ASTON, Penn. (Nov. 10, 2018) –Rutgers University-Camden men's soccer freshmen
Liam Craver and
Vergil Douglas collected second-half goals to lift the second-seeded Scarlet Raptors over third-seeded Hood College, 2-0, here Saturday afternoon in the opener of the 2018 Division III Men's Soccer Championship.
The Scarlet Raptors will face fourth-seeded William Paterson University Sunday at 12 p.m. in the ECAC quarterfinals. Paterson, seeded fourth in Pod 2, edged top seed and host Neumann University, 2-1, in Saturday's other game. Rutgers-Camden and Paterson played twice already during the season, both in Camden, with the Raptors taking a 3-1 victory Oct. 20 in a regular-season New Jersey Athletic Conference game and then losing a first-round NJAC playoff game one week later, 2-1.

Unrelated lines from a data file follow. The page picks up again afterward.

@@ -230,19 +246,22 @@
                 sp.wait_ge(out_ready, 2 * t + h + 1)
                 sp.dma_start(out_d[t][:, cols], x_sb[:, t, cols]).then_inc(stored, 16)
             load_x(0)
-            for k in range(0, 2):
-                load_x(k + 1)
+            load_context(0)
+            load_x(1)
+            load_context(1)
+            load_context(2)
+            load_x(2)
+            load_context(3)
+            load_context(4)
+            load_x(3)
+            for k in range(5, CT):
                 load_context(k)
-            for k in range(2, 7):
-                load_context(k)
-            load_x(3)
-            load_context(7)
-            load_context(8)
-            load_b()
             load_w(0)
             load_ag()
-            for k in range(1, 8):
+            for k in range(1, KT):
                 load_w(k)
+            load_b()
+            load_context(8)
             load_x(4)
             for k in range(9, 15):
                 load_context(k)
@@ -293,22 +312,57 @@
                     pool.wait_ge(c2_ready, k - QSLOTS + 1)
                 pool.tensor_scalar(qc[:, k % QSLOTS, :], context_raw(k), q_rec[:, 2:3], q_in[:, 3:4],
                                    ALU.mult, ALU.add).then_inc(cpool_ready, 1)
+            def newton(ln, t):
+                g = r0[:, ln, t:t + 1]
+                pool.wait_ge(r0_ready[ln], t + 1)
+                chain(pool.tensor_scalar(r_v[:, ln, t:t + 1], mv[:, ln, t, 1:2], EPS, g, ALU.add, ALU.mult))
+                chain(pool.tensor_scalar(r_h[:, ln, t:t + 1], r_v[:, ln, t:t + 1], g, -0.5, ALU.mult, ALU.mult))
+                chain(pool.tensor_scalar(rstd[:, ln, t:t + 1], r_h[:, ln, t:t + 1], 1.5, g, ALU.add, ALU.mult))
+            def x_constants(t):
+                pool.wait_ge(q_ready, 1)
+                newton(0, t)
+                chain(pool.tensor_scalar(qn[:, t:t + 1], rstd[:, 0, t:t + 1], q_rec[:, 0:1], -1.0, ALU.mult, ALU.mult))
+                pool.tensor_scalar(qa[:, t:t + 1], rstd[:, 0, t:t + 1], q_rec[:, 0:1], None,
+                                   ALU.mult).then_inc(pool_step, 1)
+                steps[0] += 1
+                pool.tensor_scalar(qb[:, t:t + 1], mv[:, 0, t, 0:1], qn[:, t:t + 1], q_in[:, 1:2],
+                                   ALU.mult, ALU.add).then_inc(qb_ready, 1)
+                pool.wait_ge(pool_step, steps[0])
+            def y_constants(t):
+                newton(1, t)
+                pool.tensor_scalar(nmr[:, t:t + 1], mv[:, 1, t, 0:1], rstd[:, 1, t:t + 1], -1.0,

Sunday's winner will advance to the semifinal rounds, which will be held Saturday, Nov. 17, at a site to be determined. The title game will be held at that same site on Sunday, Nov. 18, at 12 p.m.
Rutgers-Camden, which reached the ECAC title game last season before losing, 3-2, at host Lebanon Valley College, is looking for its fifth ECAC championship. The Raptors won titles in 2006, 2007, 2010 and 2014. The team now owns a 16-2 record in its seventh ECAC tournament since
Tim Oswald became the Raptors' head coach in 2006.

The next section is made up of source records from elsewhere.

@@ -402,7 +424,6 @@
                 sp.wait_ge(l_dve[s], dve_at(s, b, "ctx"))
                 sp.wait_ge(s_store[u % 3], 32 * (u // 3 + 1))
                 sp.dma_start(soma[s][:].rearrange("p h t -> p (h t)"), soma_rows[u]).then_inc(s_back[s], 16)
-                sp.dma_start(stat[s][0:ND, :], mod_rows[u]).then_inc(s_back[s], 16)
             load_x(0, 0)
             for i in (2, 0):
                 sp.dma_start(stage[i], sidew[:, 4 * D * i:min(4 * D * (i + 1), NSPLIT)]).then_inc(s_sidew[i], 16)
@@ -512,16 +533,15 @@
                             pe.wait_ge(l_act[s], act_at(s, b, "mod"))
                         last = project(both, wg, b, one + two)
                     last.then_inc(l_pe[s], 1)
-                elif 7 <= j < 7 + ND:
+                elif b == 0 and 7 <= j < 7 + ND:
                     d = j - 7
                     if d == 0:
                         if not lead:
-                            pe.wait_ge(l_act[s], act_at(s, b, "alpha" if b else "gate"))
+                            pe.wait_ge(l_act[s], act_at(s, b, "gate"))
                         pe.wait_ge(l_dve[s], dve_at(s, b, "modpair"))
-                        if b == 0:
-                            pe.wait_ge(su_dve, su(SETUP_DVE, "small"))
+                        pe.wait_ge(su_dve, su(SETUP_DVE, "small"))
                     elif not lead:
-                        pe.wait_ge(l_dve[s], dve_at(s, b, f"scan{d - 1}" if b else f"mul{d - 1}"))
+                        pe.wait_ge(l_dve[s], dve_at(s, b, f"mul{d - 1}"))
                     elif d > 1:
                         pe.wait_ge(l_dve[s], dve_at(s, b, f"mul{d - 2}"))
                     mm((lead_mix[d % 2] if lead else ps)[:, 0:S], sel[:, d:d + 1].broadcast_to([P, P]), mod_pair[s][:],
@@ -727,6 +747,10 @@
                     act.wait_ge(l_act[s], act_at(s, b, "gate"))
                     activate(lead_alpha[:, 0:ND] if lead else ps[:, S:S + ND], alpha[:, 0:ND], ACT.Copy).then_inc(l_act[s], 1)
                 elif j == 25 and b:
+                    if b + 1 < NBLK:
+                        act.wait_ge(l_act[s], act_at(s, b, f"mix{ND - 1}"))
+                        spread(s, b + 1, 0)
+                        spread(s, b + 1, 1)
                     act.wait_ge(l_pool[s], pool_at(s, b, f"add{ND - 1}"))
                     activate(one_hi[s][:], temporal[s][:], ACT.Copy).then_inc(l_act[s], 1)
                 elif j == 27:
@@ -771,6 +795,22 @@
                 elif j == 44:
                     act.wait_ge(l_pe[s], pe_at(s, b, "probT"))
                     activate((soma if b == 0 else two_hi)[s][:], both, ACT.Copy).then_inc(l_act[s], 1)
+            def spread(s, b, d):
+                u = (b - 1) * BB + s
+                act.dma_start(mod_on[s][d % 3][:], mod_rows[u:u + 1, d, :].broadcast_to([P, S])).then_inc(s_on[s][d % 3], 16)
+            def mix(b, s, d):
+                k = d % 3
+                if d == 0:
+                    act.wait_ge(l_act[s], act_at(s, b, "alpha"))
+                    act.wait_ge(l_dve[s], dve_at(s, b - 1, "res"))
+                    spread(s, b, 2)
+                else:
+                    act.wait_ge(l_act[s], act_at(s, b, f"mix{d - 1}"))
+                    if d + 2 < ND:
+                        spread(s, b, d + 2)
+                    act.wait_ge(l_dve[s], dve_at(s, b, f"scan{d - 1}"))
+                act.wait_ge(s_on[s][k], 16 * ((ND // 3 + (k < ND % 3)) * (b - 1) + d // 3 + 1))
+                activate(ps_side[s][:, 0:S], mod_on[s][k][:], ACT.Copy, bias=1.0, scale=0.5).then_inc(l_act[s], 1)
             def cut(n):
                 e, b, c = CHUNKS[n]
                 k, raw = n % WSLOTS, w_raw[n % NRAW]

Both Rutgers-Camden (14-5-2) and Hood (8-8-1) collected 13 shots in the game, with each team netting four in the opening half and nine in the second half. Rutgers-Camden held a 6-3 advantage in corner kicks, including a 5-1 second-half margin.
The Scarlet Raptors finally broke the scoring ice at 75:41 on the first career goal by Craver
(pictured above), an unassisted tally. They added an insurance goal by Douglas, his second career tally, at 86:24. It was assisted by freshman
Kaito Kitazawa and junior
Cristian Ognibene.
Both goalies, Hood's Danny Castillo and Raptor senior
James Brett, collected five saves. For Brett, his 18th career shutout moved him alone into fourth place on the program's all-time list, breaking the tie he had with Pete DeFeo (1984-87) at 17 shutouts. The win was the 42nd of his career, the second-highest total ever at Rutgers-Camden.